## [Directions for this task]
Lines from the records below that contain the word "register" are to be copied out.

Data items
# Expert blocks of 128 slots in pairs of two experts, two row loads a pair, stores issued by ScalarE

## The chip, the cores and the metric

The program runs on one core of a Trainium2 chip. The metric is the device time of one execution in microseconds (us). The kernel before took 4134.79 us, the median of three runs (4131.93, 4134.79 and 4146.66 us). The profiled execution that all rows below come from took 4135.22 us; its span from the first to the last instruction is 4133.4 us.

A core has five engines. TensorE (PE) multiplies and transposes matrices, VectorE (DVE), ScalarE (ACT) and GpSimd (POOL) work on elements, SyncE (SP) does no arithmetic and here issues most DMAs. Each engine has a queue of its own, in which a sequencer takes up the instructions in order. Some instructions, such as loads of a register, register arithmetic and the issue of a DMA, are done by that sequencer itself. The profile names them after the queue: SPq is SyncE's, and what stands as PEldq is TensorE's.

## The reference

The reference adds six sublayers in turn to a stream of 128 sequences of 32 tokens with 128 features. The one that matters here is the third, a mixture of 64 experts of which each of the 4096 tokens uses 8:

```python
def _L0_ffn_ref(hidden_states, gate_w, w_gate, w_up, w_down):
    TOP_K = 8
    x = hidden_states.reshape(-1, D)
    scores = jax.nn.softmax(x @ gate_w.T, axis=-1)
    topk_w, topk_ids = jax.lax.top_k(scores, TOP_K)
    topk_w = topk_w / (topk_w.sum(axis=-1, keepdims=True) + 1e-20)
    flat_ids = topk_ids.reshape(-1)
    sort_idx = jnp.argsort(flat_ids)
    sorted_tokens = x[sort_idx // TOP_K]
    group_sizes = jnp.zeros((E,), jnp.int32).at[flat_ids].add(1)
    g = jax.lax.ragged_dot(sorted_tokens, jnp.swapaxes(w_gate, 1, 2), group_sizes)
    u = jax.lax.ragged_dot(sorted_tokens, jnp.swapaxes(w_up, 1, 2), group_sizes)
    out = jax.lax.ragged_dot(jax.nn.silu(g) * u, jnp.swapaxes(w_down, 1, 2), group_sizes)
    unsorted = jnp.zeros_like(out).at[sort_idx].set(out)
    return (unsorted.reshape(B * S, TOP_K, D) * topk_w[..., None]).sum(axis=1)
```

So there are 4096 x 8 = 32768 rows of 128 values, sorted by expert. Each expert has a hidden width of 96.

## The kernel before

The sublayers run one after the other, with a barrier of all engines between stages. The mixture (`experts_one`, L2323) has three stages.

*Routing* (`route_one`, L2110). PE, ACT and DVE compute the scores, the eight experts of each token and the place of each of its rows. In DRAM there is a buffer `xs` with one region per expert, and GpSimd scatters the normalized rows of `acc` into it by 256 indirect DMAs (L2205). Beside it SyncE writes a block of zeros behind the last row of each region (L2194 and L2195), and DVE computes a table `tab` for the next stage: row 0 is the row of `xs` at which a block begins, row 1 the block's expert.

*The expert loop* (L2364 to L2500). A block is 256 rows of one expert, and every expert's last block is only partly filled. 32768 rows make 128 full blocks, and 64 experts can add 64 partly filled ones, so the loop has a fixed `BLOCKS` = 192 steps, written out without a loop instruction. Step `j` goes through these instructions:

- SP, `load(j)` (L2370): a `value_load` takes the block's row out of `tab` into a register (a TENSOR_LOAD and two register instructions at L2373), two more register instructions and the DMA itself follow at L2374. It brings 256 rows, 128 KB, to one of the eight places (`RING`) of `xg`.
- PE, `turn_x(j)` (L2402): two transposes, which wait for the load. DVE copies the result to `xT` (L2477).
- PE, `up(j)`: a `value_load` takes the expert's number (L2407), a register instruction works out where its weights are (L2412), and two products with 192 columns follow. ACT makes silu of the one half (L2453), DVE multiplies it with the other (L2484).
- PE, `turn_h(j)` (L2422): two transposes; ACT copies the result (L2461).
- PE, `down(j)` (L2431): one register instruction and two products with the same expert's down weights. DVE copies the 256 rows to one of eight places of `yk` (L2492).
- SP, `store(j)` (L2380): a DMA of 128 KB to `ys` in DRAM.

## [Result of this task]
A core has five engines. TensorE (PE) multiplies and transposes matrices, VectorE (DVE), ScalarE (ACT) and GpSimd (POOL) work on elements, SyncE (SP) does no arithmetic and here issues most DMAs. Each engine has a queue of its own, in which a sequencer takes up the instructions in order. Some instructions, such as loads of a register, register arithmetic and the issue of a DMA, are done by that sequencer itself. The profile names them after the queue: SPq is SyncE's, and what stands as PEldq is TensorE's.
- SP, `load(j)` (L2370): a `value_load` takes the block's row out of `tab` into a register (a TENSOR_LOAD and two register instructions at L2373), two more register instructions and the DMA itself follow at L2374. It brings 256 rows, 128 KB, to one of the eight places (`RING`) of `xg`.
- PE, `up(j)`: a `value_load` takes the expert's number (L2407), a register instruction works out where its weights are (L2412), and two products with 192 columns follow. ACT makes silu of the one half (L2453), DVE multiplies it with the other (L2484).
- PE, `down(j)` (L2431): one register instruction and two products with the same expert's down weights. DVE copies the 256 rows to one of eight places of `yk` (L2492).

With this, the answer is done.